Creo que con los libros se cumple esa fórmula de ‘la química’, esa que
se aplica día a día: si te cae bien el escritor, buscarás leer sus
libros, y si te cae mal, probablemente los evites. Lo que no se puede
admitir es que si te desagrada el palabrista, te atrevas a llamarle
‘limitadito’. Menos aún, si el supuesto ‘limitado’ ha ganado un Premio
Nobel, por ejemplo, porque entonces las limitaciones van por dentro y
por fuera del que las proclama. Entre los tomos que frecuento están las
obras que tratan acerca de libros y autores, los que en su corpus llevan
metaliteratura.
Hurgando estanterías, con el pretexto de ordenar tomos dispersos entre
los recovecos, redescubrí ‘El viaje involuntario de un suicida por
afición’, una novela preciosa, que había comprado hace tiempo y que
“guardé” para lectura inmediata. Estaba perdida en contra de su
voluntad, en un lugar casi invisible y, por mi horroroso descuido, vivía
secuestrada en el plástico que ‘garantizaba virginidad’.

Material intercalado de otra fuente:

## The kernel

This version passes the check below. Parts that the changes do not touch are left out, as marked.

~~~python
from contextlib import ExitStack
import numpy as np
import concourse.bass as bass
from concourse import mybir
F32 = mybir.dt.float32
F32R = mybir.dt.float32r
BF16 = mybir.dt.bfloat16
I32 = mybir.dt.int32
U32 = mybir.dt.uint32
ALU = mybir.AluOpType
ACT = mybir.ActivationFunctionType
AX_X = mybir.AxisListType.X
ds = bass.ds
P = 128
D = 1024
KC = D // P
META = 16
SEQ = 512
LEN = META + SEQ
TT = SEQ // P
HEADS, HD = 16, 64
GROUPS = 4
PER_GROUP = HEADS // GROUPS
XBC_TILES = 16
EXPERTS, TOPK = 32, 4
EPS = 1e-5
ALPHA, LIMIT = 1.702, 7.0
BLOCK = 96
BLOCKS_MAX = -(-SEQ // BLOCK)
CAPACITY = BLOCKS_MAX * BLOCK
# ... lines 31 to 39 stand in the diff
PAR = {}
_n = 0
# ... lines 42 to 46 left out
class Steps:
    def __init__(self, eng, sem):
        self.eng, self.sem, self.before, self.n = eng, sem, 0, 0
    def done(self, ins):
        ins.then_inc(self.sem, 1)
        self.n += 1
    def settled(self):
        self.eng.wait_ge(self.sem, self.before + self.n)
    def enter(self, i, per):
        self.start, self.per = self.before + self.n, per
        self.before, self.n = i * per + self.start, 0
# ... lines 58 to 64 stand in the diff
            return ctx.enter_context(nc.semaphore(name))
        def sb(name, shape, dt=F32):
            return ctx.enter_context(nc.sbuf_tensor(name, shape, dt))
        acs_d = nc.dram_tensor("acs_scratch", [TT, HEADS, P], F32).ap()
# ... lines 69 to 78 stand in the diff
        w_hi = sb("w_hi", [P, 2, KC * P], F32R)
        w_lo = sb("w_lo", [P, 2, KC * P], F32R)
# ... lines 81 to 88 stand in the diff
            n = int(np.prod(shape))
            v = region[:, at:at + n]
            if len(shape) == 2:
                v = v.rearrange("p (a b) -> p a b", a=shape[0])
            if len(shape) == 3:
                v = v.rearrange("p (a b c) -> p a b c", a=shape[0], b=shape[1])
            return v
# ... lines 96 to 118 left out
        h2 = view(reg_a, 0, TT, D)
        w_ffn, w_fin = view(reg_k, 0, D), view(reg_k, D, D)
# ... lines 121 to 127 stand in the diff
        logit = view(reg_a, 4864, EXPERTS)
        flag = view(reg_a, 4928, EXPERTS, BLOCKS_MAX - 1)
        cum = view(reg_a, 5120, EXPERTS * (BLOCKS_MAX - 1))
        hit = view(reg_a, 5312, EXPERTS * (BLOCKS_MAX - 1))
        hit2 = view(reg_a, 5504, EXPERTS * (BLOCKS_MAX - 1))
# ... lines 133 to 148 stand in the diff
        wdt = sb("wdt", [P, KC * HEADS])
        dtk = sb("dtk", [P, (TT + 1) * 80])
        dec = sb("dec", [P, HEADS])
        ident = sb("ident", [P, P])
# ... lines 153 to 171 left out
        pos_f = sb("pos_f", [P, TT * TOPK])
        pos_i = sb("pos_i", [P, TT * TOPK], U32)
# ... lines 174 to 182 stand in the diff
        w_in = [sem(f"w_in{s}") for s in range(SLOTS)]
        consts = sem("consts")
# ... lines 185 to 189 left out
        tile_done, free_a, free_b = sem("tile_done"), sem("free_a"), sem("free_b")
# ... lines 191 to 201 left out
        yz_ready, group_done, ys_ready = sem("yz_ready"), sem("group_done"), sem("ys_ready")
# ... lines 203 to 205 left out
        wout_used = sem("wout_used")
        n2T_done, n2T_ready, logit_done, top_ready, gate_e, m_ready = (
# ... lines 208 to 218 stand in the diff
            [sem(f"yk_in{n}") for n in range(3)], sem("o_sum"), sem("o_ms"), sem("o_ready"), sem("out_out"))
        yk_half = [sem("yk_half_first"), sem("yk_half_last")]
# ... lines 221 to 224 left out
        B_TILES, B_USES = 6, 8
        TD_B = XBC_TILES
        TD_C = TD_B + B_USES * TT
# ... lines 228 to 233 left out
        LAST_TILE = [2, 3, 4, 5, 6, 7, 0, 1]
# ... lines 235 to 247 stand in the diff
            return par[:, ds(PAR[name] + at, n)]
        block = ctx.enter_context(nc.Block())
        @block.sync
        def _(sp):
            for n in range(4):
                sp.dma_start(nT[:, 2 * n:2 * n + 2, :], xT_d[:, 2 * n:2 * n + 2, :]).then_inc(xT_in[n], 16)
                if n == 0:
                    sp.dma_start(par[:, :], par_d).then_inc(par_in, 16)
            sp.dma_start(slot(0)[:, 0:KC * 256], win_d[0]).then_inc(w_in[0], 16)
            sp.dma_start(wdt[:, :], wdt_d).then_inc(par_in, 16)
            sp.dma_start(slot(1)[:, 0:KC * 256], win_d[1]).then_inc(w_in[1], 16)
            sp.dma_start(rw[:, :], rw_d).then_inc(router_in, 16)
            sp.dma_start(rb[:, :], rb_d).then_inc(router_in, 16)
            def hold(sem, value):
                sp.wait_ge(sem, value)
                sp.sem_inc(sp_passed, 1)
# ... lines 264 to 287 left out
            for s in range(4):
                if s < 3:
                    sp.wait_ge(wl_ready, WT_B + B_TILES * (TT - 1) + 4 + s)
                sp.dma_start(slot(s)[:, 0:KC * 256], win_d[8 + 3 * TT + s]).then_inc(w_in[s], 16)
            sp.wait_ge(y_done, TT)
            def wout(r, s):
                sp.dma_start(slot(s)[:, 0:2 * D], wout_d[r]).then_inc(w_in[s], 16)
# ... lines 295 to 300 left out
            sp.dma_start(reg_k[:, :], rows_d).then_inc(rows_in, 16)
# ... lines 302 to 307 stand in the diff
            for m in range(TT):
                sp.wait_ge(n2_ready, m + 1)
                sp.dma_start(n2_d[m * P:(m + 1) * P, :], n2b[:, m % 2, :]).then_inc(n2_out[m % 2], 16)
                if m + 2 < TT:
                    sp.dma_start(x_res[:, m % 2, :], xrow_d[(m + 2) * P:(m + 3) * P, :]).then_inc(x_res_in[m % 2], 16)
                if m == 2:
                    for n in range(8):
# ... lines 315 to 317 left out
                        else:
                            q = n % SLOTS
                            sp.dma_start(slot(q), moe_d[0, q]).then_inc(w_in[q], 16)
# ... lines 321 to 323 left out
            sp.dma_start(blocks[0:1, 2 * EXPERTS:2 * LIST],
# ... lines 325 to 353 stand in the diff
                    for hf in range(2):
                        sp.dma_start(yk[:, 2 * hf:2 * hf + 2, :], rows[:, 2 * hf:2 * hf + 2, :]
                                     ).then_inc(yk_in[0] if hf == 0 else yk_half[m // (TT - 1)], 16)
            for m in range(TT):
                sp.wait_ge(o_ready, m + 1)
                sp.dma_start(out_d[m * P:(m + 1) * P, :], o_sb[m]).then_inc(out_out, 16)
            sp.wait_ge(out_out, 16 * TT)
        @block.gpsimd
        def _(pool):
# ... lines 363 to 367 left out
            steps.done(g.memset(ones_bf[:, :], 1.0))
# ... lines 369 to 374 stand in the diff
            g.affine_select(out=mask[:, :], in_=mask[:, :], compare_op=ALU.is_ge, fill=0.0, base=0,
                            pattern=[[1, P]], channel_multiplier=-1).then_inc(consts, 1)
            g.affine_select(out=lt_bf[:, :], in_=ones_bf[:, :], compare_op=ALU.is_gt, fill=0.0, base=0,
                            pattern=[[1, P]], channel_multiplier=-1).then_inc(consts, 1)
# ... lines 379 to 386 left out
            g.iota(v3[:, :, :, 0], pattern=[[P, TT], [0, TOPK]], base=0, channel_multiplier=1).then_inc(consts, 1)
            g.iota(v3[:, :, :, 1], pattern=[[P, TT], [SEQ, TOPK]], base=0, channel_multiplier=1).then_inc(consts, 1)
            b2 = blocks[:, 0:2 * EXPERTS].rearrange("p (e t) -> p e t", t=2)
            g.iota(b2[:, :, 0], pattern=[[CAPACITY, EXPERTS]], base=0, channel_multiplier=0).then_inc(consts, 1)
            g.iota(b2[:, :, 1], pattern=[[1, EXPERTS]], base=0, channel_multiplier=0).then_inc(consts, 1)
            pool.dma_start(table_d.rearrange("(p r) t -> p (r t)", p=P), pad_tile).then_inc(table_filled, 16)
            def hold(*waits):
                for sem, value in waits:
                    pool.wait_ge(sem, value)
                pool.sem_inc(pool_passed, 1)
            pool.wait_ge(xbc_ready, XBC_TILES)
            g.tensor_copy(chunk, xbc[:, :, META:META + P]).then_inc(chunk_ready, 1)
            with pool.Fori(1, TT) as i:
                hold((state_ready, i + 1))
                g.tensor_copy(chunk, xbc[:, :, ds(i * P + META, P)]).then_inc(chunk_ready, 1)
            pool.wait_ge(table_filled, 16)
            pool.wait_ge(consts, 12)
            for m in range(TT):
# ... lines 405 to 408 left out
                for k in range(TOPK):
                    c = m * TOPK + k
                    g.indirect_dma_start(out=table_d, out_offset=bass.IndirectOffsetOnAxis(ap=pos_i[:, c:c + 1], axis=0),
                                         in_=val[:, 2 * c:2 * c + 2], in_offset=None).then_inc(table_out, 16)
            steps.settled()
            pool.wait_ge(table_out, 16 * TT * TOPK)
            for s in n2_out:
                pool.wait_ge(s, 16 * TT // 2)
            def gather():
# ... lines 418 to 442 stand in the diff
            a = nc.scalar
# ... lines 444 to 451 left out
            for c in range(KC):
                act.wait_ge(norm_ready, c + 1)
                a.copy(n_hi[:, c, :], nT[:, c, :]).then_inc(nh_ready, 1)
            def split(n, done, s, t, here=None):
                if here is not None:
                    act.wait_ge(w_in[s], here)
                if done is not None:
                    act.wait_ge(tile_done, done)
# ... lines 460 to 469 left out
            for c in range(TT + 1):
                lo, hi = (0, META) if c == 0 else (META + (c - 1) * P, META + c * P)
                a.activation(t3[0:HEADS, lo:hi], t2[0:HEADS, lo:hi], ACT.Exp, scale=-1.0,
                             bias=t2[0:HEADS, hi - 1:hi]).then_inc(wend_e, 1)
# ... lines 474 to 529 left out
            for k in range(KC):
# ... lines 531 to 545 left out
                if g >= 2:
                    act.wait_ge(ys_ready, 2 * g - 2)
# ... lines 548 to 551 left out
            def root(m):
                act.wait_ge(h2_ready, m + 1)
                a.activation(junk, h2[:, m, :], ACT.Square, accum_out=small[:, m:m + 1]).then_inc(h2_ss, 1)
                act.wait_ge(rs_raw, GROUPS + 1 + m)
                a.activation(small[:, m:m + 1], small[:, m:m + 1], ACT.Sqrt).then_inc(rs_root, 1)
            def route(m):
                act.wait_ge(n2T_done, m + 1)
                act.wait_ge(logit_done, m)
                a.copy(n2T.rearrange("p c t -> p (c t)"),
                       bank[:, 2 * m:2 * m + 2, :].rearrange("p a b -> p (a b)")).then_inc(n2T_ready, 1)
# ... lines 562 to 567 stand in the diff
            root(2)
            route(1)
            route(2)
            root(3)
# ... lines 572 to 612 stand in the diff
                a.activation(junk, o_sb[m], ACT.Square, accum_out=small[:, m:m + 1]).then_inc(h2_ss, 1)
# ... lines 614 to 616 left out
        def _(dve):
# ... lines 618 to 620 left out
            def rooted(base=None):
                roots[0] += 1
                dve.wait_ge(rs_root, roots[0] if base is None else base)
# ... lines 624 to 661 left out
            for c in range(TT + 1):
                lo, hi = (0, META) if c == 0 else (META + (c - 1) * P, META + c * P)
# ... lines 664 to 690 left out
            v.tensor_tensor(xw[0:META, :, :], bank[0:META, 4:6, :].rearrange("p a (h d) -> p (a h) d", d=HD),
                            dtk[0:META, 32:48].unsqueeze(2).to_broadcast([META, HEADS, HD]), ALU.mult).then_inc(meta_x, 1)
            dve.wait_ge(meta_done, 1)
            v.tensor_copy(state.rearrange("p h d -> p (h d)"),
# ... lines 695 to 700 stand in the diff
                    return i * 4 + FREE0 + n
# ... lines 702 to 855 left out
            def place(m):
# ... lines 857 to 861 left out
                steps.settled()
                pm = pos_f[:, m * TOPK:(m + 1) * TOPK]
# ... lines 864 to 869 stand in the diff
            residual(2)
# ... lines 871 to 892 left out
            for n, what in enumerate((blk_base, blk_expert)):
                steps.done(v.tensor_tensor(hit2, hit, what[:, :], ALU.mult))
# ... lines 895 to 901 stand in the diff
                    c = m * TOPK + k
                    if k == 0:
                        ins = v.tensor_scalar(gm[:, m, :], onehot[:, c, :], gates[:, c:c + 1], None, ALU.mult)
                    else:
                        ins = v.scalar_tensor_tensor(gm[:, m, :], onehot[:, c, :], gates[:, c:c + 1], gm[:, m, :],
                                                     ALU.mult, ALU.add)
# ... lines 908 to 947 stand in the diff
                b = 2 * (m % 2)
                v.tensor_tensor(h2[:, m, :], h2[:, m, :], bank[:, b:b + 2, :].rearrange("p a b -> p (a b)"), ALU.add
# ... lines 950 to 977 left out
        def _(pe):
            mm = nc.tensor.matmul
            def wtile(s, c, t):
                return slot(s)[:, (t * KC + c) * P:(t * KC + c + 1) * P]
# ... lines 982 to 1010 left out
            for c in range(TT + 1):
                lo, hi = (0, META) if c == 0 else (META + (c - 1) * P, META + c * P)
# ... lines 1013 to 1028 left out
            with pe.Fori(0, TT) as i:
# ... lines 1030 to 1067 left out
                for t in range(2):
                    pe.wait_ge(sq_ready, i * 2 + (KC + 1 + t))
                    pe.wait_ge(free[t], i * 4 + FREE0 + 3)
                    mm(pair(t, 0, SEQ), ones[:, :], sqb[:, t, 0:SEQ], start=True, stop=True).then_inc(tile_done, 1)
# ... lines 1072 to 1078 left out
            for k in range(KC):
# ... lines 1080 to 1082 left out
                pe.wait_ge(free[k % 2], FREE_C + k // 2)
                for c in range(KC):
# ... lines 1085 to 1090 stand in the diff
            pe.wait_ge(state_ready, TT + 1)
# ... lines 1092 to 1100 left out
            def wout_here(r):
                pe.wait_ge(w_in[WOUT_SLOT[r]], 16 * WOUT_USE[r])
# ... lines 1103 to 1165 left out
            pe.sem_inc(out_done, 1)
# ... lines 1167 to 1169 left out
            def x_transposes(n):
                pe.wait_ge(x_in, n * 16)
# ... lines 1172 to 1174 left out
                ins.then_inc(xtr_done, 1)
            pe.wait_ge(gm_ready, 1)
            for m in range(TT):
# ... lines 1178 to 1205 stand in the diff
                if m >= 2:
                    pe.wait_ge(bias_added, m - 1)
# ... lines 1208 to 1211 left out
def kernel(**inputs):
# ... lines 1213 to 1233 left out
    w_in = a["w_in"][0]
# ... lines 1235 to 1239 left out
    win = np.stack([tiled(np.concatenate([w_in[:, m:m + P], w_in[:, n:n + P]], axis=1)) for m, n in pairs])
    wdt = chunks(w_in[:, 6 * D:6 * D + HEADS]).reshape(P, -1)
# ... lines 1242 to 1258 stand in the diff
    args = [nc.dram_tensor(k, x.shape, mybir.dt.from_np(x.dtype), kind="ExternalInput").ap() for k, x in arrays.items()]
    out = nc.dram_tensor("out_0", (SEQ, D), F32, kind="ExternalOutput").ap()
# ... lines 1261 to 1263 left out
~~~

Me sedujo el hallazgo, igual que cuando la compre: la palabra suicidio
llamó mi atención. Leyéndola, he confirmado que atesora esos
ingredientes que rodean al misterio de la vida y de la muerte desde sus
claves genéticas. El autor se llama ‘Einzlkind’ (hijo único, como se
traduce) “el intrigante seudónimo” tras el que se oculta: un ser del que
poca gente tiene referencia o da cuenta, se presume es alemán. El nombre
con el que el autor marcó al libro originalmente es Harold, que para los
lectores en español fue transformado en ‘El viaje involuntario de un
suicida por afición’.
Del lado oscuro de la gaveta rescaté la escondida obra que cumplía con
el ánimo ocultista de su creador: ‘El viaje involuntario de un suicida
por afición’, la bitácora de Harold, un adulto de 49 años, un mal
practicante del arte de quitarse la vida, y de su compañero de ruta
Melvin, un crío de 11 años, superdotado, que busca a su padre, en
Inglaterra e Irlanda, que de cuando en cuando se atreve a rotular
mensajes potentes como los siguientes: “La política es una broma, la
televisión una farsa y el resto es lo de siempre: comer y ser comido. La
gente no ha cambiado. Lo único que han conseguido es engordar. En la
dictadura hay un retrasado mental decidiendo, en democracia cincuenta
millones. En la democracia triunfa lo más normal del ser humano, su
comodidad y sus limitaciones. El enaltecimiento del proletariado es al
mismo tiempo su hundimiento, porque ya no hay nada que se salve de lo
que llamamos normalidad” (pág. 69).
Estupenda literatura para el divertimento de la mente y el espíritu que
producen las buenas letras. Publicada por Siruela, son 235 páginas en
las que el lector irá de la mano de una extravagante y rara pareja.